*What to work on*
Nothing outside the range below should be printed. Output exactly the lines from the line with "ckv, k_pe = (ckv_kpe[..., :KVR], ckv_kpe[..., KVR:])" to the line with "q_full = jnp.concatenate([q_nope, q_pe], axis=-1)", both included.

Records from a data source:
━━━━━━━━━━━━━━━━━━━━
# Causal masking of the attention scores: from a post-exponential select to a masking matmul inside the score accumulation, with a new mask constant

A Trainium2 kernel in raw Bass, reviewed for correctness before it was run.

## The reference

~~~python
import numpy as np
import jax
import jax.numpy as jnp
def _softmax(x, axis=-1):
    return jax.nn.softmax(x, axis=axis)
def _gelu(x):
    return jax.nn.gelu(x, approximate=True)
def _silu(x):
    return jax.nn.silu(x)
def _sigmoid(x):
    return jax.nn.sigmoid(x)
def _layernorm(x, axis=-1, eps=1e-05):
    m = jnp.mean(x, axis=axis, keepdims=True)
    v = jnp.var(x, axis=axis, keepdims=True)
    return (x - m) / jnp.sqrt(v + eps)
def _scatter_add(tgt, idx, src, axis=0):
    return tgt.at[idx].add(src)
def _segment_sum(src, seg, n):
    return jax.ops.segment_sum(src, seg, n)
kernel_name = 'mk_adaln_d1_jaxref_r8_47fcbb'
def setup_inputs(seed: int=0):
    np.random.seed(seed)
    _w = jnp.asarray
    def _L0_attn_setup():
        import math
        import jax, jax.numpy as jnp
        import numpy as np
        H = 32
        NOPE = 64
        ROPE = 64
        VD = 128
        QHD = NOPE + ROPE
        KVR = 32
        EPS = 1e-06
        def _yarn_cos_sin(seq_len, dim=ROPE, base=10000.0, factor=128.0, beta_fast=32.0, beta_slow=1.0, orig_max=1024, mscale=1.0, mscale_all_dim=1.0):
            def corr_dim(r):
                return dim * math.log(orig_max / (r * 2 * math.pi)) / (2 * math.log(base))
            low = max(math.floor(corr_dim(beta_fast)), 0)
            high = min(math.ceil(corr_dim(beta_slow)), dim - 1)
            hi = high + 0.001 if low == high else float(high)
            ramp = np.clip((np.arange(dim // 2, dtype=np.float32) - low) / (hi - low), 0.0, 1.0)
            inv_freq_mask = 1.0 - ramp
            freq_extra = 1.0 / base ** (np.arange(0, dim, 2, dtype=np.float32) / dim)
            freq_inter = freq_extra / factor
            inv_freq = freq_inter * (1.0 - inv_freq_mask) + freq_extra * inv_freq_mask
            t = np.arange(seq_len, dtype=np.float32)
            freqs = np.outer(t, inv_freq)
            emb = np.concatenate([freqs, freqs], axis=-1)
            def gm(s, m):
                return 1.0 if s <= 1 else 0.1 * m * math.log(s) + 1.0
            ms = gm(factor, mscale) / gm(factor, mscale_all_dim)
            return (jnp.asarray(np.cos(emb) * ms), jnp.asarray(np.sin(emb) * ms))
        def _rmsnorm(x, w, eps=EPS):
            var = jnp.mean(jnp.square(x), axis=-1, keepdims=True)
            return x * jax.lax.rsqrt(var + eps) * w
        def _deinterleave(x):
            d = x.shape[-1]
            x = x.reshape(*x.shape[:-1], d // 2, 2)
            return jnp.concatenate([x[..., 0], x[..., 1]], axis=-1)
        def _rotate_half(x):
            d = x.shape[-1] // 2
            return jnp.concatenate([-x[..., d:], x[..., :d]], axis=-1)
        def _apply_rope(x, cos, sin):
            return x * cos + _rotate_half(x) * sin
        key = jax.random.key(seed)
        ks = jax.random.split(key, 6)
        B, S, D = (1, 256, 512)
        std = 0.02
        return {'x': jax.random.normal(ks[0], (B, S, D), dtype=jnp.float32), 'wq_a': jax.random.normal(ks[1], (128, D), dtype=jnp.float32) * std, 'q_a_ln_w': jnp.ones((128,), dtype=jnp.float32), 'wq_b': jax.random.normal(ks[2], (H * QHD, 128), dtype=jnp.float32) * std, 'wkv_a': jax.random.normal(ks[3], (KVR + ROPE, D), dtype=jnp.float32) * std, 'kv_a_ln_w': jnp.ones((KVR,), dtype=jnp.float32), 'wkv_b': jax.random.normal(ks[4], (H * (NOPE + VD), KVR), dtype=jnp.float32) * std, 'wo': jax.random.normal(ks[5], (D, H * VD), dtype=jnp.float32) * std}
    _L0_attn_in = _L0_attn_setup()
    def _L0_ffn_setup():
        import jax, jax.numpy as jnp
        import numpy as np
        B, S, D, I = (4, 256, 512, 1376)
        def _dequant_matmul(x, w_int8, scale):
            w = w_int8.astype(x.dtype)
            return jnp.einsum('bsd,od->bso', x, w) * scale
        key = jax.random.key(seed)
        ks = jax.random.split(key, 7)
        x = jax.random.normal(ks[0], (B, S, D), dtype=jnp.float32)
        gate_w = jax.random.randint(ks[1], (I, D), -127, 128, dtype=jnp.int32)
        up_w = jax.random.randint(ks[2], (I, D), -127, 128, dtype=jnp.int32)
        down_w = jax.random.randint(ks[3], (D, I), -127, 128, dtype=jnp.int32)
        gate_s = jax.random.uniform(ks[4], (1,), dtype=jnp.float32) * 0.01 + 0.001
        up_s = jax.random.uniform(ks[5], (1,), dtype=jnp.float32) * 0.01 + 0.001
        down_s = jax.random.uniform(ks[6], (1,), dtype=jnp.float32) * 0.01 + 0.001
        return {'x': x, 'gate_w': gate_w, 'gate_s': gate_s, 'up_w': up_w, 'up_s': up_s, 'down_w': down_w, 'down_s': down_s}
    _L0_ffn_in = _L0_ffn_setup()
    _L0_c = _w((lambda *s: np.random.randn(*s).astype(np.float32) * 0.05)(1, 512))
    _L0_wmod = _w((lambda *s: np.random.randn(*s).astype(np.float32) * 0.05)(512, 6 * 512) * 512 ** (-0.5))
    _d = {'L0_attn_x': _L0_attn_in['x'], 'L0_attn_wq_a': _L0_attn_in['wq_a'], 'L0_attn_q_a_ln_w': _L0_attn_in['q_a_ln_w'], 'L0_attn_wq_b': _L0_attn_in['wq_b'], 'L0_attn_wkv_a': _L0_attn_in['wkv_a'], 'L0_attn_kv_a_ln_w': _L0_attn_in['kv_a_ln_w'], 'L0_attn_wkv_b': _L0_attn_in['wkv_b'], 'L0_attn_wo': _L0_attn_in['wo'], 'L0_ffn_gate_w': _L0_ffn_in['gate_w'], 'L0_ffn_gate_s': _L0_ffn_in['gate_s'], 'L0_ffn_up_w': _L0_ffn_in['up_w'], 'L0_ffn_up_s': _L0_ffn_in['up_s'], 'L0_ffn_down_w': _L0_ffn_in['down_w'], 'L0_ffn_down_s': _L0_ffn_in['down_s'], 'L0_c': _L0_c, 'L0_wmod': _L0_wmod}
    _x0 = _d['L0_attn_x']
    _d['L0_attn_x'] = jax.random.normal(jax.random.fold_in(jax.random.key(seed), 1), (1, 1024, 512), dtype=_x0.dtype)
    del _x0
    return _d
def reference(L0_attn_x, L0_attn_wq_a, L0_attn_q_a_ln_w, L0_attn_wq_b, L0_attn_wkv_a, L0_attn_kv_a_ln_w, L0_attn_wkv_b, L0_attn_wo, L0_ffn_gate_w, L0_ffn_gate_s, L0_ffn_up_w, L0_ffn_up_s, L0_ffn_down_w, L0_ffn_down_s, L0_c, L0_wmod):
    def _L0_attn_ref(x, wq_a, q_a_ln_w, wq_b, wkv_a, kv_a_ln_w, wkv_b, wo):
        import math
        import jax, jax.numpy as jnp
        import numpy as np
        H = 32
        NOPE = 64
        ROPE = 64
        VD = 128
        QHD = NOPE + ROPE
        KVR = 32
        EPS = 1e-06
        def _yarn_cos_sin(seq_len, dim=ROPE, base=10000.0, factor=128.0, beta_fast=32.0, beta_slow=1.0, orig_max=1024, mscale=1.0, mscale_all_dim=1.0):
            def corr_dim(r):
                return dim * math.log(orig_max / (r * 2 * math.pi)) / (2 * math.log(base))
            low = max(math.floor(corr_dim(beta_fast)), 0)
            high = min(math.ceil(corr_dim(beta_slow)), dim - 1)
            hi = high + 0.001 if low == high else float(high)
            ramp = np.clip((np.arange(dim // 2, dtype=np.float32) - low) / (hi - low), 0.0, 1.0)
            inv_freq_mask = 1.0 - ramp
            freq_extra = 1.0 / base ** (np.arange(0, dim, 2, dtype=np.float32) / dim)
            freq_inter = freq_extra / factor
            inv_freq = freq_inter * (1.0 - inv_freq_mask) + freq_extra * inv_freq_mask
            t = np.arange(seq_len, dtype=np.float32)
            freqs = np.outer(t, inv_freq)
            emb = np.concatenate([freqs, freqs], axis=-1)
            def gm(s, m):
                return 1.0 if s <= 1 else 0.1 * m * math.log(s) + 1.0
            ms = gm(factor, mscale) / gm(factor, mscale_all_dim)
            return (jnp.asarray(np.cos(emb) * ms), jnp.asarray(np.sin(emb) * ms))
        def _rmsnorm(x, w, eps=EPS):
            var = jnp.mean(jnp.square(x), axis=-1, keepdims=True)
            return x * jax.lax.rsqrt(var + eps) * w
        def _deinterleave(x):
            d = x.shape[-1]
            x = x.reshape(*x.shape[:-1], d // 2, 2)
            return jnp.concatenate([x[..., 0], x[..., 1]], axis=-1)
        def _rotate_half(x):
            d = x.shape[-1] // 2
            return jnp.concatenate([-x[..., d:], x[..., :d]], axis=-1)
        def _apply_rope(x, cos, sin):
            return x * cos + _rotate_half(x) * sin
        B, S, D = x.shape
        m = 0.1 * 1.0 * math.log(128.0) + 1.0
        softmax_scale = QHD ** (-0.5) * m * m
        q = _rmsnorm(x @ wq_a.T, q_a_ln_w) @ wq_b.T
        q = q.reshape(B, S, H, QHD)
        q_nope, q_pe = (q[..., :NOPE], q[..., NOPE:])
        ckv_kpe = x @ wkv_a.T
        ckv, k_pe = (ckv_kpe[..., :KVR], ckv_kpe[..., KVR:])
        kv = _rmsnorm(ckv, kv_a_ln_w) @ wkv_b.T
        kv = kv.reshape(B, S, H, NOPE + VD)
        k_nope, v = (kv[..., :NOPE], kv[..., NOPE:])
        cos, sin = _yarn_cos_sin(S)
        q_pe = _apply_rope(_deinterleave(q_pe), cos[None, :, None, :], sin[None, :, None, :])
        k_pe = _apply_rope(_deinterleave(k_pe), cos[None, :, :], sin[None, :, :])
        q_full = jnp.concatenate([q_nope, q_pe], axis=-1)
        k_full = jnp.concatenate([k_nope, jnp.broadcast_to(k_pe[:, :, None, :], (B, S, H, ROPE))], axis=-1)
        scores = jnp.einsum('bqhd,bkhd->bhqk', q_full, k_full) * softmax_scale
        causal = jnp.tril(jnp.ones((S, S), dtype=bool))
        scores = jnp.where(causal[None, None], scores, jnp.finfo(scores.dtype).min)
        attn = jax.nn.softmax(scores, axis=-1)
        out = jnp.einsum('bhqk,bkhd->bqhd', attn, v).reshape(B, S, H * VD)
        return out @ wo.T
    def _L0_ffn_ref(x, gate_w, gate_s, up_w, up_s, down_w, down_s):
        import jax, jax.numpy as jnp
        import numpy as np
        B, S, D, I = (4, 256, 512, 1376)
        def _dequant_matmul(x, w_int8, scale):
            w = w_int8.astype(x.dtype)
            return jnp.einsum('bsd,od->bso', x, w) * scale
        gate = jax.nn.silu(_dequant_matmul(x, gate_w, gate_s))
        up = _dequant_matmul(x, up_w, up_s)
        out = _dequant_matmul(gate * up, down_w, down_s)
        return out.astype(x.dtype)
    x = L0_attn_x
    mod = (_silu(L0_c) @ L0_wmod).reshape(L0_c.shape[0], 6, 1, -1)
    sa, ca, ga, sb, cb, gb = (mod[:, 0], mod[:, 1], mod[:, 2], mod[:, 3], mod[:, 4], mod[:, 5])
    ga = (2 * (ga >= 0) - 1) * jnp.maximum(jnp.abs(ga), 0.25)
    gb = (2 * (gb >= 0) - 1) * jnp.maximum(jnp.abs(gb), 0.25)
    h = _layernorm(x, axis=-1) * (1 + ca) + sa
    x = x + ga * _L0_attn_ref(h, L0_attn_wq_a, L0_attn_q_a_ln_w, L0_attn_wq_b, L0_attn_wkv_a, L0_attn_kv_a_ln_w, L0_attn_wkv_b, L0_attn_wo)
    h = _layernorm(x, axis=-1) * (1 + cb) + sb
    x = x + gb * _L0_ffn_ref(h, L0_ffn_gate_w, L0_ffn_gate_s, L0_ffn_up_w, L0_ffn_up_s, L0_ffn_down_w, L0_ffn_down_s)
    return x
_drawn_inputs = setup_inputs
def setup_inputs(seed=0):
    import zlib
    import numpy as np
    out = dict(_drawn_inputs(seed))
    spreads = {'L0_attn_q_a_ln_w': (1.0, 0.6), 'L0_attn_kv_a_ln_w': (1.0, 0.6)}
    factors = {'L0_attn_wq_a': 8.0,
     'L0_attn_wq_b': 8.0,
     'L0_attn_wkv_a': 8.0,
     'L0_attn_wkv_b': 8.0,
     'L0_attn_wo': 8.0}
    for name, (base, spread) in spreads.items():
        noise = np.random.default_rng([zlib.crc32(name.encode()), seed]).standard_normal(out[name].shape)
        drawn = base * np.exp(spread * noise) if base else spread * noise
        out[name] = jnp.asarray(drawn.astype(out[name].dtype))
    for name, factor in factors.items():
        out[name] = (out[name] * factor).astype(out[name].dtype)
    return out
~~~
━━━━━━━━━━━━━━━━━━━━
*Problem solution*
        ckv, k_pe = (ckv_kpe[..., :KVR], ckv_kpe[..., KVR:])
        kv = _rmsnorm(ckv, kv_a_ln_w) @ wkv_b.T
        kv = kv.reshape(B, S, H, NOPE + VD)
        k_nope, v = (kv[..., :NOPE], kv[..., NOPE:])
        cos, sin = _yarn_cos_sin(S)
        q_pe = _apply_rope(_deinterleave(q_pe), cos[None, :, None, :], sin[None, :, None, :])
        k_pe = _apply_rope(_deinterleave(k_pe), cos[None, :, :], sin[None, :, :])
        q_full = jnp.concatenate([q_nope, q_pe], axis=-1)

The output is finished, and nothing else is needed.